Segment Start: MATERIAL FOR THIS EXERCISE

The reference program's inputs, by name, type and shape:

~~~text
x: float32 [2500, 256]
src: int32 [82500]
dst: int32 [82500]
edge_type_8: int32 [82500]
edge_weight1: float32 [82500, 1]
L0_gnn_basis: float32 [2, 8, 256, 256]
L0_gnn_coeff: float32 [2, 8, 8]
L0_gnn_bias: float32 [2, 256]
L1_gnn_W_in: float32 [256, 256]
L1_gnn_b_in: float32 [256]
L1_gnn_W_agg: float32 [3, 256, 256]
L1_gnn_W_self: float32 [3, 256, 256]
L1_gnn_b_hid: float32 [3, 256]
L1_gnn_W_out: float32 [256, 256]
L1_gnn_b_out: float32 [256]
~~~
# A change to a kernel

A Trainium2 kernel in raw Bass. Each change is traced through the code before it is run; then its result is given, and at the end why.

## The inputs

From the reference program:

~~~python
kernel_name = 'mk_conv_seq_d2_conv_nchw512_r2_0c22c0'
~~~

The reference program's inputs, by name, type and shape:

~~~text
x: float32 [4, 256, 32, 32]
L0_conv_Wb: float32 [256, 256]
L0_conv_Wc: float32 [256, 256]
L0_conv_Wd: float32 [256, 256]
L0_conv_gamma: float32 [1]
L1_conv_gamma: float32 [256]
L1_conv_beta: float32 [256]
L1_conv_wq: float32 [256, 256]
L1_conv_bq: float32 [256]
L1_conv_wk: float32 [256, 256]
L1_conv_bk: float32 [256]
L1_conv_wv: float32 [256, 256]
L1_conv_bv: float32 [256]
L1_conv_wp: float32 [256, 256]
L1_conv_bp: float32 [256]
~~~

Segment End: MATERIAL FOR THIS EXERCISE
Segment Start: MATERIAL FOR THIS EXERCISE

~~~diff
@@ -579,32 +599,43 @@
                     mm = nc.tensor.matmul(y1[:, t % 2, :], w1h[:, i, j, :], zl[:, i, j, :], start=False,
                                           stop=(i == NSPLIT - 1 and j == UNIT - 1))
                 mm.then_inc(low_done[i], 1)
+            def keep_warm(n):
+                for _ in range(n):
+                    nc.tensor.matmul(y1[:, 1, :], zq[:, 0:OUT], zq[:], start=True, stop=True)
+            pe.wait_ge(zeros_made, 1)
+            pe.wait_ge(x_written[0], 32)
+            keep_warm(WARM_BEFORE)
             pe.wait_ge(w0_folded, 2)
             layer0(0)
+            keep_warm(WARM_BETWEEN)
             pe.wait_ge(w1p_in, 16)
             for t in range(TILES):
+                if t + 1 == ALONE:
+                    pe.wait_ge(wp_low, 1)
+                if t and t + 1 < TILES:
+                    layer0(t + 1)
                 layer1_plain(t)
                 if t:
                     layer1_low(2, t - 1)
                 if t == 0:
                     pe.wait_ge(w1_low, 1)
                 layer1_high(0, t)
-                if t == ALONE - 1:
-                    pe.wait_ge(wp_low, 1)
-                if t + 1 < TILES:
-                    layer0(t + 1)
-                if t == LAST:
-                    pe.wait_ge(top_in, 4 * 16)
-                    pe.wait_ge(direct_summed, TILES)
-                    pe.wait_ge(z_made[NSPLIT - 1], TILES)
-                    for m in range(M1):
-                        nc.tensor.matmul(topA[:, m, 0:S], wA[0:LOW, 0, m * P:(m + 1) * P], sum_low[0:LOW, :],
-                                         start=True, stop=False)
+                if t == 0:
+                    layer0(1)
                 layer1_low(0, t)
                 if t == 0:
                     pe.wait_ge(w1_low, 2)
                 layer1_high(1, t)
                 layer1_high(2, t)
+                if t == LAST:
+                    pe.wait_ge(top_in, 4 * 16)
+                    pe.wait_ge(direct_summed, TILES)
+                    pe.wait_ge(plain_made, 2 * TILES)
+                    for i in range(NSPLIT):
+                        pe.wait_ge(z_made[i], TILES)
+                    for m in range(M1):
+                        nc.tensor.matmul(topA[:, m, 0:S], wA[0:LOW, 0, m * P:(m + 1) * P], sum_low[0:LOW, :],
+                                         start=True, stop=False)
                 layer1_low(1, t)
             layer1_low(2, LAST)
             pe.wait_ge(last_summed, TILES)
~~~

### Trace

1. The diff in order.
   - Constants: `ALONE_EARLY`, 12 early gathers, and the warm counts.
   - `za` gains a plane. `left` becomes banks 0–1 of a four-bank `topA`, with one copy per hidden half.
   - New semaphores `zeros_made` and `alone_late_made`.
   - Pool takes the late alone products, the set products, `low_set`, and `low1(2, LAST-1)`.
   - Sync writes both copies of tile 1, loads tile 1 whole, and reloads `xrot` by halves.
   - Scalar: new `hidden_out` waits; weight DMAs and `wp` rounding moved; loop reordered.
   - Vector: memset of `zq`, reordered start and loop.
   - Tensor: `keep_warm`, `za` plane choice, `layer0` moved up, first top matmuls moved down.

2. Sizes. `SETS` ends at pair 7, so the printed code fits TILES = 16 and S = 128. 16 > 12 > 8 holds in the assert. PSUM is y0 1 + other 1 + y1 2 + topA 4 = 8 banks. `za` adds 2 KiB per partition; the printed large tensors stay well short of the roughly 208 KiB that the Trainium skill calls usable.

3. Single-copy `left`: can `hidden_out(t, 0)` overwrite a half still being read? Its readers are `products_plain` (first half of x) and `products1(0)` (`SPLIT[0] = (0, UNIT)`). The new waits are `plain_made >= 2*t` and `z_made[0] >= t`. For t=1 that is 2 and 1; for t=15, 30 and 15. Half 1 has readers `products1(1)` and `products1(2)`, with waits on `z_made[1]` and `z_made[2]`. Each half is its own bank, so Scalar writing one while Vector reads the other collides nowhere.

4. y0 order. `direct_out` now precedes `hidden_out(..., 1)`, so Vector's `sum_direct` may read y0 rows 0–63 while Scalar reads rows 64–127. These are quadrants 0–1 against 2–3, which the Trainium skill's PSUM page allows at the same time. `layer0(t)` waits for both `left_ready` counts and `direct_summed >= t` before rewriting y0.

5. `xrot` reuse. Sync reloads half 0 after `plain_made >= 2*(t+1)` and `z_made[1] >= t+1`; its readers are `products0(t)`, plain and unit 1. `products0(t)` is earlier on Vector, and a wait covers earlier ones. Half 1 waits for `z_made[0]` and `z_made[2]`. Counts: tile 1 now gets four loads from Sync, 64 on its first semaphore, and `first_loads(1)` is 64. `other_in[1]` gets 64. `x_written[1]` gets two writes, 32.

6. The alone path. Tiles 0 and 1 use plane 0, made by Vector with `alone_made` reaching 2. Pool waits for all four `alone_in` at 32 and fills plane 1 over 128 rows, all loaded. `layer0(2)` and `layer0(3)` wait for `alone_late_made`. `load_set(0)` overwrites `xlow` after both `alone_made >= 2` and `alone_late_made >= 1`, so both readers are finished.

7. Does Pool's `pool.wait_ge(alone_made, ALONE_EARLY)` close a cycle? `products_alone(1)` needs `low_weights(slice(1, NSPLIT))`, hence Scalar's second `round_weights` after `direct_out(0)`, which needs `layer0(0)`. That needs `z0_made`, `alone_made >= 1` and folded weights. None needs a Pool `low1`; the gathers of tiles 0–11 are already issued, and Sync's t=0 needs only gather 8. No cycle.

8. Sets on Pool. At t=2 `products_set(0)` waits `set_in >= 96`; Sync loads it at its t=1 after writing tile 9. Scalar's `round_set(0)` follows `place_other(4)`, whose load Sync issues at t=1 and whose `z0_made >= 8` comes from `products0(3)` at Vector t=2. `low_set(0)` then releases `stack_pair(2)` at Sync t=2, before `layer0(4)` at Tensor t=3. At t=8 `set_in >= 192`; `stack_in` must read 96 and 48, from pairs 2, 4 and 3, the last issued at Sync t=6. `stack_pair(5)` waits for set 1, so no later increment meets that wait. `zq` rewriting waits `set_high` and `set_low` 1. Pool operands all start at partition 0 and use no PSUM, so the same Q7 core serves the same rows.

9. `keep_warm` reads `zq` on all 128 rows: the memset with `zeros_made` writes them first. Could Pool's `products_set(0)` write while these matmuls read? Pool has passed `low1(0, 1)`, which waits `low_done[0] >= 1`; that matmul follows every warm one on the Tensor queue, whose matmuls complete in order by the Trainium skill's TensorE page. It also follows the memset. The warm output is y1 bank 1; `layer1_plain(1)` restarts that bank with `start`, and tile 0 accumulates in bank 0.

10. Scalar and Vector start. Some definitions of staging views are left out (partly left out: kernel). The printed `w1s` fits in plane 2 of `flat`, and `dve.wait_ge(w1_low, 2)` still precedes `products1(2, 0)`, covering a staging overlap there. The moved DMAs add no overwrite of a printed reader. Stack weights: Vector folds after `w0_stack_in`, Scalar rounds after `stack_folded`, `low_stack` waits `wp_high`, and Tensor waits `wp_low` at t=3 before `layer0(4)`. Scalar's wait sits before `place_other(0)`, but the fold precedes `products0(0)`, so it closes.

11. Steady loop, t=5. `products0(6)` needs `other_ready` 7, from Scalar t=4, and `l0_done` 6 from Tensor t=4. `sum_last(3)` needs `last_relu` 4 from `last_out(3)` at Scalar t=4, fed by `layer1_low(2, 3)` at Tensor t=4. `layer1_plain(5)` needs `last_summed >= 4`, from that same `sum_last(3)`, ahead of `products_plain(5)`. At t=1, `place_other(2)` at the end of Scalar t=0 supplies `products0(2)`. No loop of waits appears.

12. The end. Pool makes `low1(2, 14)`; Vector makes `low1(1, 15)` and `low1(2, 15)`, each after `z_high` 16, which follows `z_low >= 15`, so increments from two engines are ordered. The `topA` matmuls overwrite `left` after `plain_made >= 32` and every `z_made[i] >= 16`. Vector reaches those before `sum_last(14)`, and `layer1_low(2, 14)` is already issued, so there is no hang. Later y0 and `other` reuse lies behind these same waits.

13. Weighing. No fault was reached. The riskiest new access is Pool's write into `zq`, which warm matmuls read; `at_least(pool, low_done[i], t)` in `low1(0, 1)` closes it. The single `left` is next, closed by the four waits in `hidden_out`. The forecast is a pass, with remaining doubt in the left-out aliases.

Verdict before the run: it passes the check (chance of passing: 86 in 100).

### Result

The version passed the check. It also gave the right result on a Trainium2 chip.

Segment End: MATERIAL FOR THIS EXERCISE
Segment Start: MATERIAL FOR THIS EXERCISE

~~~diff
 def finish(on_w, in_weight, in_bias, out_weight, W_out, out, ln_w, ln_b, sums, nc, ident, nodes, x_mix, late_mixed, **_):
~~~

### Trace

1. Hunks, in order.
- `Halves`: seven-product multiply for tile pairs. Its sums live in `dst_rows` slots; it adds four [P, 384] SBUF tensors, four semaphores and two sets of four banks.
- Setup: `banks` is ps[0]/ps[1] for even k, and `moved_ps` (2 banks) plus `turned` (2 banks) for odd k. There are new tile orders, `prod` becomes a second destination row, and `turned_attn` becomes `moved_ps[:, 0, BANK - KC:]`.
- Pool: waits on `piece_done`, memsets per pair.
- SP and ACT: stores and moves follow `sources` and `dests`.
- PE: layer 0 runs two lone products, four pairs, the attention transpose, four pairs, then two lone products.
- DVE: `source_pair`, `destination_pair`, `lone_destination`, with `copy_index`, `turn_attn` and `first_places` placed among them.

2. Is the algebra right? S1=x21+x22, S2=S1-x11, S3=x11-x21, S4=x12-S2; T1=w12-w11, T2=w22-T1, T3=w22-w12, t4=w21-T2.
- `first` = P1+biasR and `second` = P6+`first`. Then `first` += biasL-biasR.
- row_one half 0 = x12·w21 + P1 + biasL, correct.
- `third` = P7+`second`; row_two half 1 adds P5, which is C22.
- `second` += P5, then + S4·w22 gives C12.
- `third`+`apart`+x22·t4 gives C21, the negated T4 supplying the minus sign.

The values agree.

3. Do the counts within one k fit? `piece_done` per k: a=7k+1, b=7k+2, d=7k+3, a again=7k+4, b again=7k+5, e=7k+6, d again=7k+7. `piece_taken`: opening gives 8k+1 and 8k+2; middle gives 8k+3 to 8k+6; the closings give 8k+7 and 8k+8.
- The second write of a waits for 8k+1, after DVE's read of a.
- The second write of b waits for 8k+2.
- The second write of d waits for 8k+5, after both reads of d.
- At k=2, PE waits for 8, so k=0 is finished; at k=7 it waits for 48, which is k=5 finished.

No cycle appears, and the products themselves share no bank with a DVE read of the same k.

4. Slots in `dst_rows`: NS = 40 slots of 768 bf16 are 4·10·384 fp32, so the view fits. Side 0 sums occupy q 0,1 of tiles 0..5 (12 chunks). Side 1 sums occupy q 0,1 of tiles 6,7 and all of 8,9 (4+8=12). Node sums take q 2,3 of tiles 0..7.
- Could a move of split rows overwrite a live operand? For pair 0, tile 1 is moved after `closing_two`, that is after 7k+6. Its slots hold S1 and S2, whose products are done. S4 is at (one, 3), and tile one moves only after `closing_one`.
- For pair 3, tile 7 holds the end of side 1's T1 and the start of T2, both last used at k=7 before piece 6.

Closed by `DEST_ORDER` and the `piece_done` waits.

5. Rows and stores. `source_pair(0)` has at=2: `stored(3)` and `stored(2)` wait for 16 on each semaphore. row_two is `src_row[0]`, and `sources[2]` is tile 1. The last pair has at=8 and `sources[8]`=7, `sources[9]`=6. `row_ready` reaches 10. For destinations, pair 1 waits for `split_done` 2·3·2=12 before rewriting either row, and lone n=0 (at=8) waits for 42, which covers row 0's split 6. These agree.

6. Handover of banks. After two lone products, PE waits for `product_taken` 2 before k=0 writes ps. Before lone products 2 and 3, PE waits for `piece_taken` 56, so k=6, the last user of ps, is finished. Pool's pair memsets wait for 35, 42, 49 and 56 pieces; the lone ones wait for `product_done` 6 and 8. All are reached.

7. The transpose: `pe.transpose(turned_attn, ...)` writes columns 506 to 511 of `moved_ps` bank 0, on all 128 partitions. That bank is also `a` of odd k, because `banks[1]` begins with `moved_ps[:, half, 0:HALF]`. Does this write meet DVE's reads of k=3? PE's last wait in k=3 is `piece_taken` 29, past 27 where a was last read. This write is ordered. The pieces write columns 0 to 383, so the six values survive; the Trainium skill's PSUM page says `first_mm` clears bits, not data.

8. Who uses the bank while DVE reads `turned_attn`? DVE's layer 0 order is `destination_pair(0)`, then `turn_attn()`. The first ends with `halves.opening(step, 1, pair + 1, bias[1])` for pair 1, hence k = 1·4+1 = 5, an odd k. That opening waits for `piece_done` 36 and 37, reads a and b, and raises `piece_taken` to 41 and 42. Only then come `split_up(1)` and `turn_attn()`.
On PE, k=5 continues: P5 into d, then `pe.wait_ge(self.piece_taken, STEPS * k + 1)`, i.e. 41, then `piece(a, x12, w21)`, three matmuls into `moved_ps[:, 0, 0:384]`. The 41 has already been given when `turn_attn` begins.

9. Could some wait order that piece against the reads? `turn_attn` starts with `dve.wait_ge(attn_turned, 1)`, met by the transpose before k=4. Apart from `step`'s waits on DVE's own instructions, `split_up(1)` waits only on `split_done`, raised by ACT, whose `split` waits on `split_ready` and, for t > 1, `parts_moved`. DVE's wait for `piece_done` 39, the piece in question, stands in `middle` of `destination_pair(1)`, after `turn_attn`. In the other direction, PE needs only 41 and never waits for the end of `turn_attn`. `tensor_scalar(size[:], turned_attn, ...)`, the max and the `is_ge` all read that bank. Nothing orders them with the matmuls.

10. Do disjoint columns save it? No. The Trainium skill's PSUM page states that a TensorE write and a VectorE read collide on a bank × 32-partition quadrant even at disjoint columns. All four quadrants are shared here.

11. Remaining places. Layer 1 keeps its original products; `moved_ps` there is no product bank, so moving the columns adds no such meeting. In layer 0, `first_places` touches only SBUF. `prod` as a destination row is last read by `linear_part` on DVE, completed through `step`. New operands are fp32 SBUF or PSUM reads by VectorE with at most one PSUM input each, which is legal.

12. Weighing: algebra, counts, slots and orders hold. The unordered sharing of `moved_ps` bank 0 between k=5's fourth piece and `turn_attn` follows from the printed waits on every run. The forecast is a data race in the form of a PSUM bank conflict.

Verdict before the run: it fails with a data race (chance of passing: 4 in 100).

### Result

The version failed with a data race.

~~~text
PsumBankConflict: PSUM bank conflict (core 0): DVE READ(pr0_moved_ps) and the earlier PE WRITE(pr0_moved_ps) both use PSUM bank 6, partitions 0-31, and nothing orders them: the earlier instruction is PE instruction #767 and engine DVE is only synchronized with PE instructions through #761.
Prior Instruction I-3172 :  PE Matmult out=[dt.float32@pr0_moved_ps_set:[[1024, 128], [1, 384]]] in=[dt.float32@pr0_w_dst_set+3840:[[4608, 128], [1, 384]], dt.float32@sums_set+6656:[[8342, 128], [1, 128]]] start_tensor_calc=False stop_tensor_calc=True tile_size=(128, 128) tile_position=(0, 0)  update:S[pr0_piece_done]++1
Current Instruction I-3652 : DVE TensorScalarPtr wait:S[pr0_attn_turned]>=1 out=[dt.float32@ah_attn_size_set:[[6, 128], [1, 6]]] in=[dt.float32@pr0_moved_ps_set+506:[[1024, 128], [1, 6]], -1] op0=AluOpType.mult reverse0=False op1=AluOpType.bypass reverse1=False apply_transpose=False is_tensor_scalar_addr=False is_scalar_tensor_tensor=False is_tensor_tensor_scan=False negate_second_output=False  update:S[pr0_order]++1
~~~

Segment End: MATERIAL FOR THIS EXERCISE

How many lines in the listing above include the word "right"? Respond with the number and nothing else.

2